Drissa Sangaré

Personal information
- Full name: Idrissa Sangaré
- Date of birth: 18 April 1987 (age 38)
- Place of birth: Mopti, Mali
- Position: Defender

Team information
- Current team: CO de Bamako

Senior career*
- Years: Team / Apps / (Gls)
- 2010–: CO de Bamako

International career^{‡}
- 2013: Mali A' / 1 / (0)

= Drissa Sangaré =

Malian footballer

Idrissa Sangaré (born 18 April 1987) is a Malian footballer who plays as a defender for CO de Bamako in the Malian Première Division.

==Club career==
Born in Mopti, a city in central Mali on the Niger and Bani rivers, Sangaré joined CO de Bamako ahead of the 2010–11 season. The Bamako-based club, founded in 1960, competes in the Malian Première Division and plays its home matches at the Stade du 26 Mars.

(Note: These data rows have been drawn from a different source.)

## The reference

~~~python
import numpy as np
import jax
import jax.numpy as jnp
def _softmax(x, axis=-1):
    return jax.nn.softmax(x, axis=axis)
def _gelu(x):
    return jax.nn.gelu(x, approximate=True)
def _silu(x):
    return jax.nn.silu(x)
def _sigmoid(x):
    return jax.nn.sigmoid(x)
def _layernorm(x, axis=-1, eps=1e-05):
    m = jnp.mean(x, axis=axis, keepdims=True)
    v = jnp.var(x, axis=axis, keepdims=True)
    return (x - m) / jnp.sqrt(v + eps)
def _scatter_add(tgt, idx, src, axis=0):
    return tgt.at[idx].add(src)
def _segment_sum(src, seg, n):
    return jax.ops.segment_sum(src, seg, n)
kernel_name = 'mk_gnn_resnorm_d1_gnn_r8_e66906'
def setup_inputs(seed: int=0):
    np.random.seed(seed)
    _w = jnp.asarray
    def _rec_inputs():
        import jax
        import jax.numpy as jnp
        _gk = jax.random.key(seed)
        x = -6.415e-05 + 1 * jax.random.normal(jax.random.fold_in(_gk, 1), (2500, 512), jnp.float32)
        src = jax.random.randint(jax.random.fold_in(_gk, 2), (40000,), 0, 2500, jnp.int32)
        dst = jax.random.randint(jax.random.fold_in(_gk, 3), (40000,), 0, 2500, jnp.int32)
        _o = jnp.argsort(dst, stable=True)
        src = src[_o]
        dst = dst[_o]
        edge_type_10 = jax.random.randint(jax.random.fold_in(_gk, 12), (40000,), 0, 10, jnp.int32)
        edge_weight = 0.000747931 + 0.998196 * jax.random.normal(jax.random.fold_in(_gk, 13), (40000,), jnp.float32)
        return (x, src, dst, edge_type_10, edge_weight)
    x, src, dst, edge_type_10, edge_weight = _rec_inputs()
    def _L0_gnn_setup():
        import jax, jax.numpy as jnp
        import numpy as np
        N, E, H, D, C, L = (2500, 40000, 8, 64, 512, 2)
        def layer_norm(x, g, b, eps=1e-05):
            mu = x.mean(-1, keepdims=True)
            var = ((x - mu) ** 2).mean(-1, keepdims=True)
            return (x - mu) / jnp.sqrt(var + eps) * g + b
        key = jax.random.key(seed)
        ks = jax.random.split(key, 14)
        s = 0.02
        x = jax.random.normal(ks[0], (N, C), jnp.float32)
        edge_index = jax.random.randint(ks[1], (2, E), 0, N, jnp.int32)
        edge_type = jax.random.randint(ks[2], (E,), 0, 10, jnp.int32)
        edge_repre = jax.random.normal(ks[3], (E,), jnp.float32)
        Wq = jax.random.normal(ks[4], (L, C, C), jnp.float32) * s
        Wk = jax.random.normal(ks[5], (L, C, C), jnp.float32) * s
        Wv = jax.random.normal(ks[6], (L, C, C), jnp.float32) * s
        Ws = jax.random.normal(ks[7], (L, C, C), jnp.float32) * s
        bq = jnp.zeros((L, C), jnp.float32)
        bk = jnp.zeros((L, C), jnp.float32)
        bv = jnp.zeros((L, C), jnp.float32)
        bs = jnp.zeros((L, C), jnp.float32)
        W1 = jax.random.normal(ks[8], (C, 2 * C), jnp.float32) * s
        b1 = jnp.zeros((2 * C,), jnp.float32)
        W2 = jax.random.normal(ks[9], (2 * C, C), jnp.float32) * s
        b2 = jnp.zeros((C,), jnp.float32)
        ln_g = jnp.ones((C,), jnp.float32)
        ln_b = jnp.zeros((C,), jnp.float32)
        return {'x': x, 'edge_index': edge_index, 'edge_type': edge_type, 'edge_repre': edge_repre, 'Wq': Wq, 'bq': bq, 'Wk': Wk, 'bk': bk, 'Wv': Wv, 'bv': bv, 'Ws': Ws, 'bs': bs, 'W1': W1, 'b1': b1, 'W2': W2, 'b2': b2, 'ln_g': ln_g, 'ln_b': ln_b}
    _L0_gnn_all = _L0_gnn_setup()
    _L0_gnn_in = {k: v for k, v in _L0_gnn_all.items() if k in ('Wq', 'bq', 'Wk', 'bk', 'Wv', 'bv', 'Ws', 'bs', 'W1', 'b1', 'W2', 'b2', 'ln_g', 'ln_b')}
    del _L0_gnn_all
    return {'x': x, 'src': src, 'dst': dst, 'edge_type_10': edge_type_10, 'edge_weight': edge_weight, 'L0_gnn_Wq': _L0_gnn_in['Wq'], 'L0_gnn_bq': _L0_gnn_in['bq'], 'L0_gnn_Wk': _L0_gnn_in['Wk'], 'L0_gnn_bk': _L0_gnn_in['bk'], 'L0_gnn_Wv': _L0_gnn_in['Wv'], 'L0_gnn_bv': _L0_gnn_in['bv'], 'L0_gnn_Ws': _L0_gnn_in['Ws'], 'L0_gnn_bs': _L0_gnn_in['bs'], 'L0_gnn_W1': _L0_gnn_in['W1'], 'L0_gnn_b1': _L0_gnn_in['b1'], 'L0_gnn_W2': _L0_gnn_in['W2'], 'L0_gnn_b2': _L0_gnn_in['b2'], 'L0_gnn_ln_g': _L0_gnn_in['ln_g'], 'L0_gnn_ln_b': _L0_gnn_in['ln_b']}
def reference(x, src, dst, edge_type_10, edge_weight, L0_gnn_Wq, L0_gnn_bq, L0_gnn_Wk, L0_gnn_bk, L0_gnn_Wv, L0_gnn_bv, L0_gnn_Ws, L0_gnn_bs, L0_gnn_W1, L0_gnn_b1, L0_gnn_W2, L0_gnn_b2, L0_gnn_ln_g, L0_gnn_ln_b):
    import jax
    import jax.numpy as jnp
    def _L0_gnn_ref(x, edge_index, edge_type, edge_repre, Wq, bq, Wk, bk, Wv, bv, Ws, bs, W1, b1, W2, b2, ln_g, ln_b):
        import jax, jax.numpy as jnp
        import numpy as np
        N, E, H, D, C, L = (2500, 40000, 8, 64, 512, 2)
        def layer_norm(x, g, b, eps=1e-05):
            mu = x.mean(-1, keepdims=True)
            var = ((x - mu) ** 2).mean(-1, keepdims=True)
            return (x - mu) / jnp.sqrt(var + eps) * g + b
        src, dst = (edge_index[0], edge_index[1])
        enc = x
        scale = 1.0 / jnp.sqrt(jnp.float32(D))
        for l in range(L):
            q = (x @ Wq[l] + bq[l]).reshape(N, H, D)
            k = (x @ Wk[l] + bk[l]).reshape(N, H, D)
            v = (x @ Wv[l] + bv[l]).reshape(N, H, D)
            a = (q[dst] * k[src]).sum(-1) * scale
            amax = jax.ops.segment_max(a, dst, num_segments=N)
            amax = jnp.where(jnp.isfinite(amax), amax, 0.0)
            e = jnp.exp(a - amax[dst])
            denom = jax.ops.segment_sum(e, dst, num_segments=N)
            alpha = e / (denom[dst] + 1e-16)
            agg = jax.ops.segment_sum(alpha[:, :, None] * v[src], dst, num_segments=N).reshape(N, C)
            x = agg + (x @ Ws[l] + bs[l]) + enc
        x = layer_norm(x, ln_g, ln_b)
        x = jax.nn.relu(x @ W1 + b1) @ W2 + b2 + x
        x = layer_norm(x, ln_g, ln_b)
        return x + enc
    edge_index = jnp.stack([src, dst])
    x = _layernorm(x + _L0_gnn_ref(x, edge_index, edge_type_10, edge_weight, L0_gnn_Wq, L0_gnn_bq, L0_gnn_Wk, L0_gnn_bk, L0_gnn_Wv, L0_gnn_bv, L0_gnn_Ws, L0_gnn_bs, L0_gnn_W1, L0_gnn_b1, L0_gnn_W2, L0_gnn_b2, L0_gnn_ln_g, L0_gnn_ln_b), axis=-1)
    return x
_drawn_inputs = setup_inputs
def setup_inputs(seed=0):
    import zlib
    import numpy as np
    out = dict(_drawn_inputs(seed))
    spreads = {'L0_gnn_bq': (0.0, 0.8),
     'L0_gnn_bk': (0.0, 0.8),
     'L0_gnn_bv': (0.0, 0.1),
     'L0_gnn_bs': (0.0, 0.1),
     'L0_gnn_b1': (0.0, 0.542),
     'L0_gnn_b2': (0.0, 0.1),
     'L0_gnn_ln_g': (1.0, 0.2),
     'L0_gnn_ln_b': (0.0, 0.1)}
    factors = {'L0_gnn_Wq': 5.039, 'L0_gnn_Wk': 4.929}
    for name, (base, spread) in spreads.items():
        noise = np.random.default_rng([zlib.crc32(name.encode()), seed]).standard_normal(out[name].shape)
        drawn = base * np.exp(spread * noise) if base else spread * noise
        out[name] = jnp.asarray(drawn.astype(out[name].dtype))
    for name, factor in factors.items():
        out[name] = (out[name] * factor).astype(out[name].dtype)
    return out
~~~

Sangaré has remained with the club for over a decade, making him one of its longest-serving players.

==International career==
Sangaré earned his sole cap for the Mali A' national team, the squad composed of players active in the domestic league, on 27 August 2013. He appeared in a friendly match against Libya at the Terrain El Mouradi in Hammam Bourguiba, Tunisia, which Libya won 1–0. The match was played between the two countries' locally based squads in preparation for the 2014 African Nations Championship in South Africa, for which both Mali and Libya had qualified.